Construction and validation of a risk model for colorectal cancer prognosis based on N6-methyladenosine modification and immune infiltration

Objective To investigate the prognostic value of N6-methyladenosine (m⁶A) modification related genes and immune infiltration in colorectal cancer (CRC) and construct a risk model for predicting outcome of patients.

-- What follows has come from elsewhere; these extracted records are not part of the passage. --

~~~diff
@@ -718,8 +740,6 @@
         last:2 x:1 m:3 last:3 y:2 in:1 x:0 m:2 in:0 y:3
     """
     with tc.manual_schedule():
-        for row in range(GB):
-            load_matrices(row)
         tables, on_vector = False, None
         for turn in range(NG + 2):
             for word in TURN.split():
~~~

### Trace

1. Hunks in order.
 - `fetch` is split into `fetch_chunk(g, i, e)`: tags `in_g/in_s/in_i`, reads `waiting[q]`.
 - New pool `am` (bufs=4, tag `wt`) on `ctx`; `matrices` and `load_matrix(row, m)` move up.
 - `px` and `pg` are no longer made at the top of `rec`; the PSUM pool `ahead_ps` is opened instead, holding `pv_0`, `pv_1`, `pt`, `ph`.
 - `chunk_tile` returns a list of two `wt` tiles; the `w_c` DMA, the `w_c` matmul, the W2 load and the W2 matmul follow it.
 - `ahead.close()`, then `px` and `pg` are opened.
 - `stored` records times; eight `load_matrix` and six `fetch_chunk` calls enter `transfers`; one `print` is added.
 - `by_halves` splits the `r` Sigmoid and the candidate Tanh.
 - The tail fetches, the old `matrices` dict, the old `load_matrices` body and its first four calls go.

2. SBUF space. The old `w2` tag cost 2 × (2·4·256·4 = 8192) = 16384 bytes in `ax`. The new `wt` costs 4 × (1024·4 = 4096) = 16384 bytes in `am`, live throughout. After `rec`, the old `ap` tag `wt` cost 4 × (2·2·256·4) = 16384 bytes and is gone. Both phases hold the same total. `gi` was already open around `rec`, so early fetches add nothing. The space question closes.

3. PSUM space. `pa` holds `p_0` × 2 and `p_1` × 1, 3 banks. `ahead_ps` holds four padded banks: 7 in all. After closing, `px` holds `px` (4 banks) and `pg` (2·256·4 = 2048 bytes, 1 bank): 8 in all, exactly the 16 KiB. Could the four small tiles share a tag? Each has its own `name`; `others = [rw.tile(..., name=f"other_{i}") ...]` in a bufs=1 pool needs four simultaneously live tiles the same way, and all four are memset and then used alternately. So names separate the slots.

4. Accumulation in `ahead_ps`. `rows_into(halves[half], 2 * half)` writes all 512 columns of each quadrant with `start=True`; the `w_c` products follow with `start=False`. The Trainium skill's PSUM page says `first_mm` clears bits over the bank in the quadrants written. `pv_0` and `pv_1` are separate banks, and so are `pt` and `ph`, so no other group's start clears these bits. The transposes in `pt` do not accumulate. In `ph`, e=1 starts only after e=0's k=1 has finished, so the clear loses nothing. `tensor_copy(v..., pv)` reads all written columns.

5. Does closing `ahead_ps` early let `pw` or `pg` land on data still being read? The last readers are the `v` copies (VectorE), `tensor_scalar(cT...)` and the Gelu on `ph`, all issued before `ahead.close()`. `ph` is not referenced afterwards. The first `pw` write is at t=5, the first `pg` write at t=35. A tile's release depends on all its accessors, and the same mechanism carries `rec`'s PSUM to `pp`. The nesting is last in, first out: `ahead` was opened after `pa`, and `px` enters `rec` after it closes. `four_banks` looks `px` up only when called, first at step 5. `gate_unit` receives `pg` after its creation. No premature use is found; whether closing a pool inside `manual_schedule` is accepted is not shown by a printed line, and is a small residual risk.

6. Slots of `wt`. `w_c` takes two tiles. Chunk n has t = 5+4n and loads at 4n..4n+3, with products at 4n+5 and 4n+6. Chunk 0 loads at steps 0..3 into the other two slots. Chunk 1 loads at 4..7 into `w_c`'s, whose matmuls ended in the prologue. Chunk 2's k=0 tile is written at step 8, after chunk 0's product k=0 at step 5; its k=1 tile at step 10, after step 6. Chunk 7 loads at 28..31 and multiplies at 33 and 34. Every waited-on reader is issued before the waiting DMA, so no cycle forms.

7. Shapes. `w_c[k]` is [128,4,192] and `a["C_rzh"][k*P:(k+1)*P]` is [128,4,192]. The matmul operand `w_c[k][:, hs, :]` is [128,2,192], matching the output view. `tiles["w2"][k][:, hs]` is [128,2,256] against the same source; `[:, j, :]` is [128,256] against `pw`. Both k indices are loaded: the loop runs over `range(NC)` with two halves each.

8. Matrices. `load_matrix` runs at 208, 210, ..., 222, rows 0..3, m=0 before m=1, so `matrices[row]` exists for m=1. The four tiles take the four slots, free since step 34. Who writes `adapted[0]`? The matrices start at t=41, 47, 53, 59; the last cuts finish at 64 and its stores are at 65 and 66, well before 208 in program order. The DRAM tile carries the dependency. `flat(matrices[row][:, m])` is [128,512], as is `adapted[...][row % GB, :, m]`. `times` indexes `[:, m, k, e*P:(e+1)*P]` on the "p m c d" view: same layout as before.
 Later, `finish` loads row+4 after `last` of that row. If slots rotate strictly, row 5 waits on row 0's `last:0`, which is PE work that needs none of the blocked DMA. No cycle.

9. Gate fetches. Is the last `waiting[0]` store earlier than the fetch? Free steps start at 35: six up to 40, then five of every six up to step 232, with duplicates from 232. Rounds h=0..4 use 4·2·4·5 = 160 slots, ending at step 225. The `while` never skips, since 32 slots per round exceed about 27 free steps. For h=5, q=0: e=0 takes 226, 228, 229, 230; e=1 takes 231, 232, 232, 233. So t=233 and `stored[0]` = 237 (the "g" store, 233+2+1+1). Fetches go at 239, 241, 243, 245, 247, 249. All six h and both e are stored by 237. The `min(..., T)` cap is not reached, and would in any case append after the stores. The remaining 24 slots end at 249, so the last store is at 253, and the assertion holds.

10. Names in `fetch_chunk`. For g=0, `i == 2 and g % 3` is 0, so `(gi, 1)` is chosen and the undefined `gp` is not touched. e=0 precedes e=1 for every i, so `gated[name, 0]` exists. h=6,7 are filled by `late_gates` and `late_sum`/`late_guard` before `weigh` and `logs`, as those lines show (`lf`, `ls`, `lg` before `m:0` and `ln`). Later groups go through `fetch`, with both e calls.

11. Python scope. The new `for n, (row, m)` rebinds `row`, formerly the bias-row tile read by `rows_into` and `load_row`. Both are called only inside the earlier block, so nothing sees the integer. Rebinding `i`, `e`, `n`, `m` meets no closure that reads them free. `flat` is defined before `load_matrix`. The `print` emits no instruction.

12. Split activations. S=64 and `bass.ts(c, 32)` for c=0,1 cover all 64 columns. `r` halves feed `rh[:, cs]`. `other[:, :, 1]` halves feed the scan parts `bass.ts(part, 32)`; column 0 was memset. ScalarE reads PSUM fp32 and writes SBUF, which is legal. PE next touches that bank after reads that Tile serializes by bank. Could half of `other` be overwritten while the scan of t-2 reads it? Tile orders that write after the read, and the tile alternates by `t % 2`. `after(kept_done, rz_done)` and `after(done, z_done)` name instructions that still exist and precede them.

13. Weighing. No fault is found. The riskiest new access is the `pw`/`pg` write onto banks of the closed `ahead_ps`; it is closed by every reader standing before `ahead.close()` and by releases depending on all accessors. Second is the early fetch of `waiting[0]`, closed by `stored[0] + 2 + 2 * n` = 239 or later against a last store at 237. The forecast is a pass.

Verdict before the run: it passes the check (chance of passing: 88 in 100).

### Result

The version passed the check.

Methods The transcriptome data and matched clinical information of CRC patients were downloaded from The Cancer Genome Atlas (TCGA) and Gene Expression Omnibus (GEO) database. The prognostic value of m⁶A modification related genes and immune infiltration were investigated using the consensus clustering method and single sample gene set enrichment analysis. The weighted gene co-expression network analysis (WGCNA) was used to identify prognostic genes related with m⁶A modification and immune infiltration. Lasso regression analysis was used to construct a multi-gene risk model. The expression differences of prognostic genes identified were further validated through expression differential analysis in the Gene Expression Profiling Interactive Analysis (GEPIA) database. Finally, the Kaplan-Meier was used to evaluate the predicting performance of the model in different subgroups and external validation cohorts.

Results Both the m⁶A modification and immune infiltration phenotype could effectively stratify the prognosis of CRC patients from the TCGA cohort. Most m⁶A modification related genes were significantly correlated with immune infiltration in CRC tissues. Four following prognostic genes were selected using the WGCNA method combined with Lasso regression analysis: intelectin-1, lymphocyte antigen 6 complex locus G6D, atonal homolog 1 and matrix metalloproteinase 28. In colorectal cancer tissues, the expression levels of lymphocyte antigen 6 complex locus G6D and matrix metalloproteinase 28 exhibited significant differences compared to adjacent non-cancerous tissues (P < 0.05). The risk model constructed based on the above prognostic genes can effectively identify the potential risk population with poor prognosis in different clinical subgroups of the TCGA cohort and the GEO validated cohort.

Conclusion A risk model based on m⁶A modification and immune infiltration could effectively predict the clinical outcome of CRC patients, and related prognostic genes have potential to be developed as molecular targets for CRC therapy.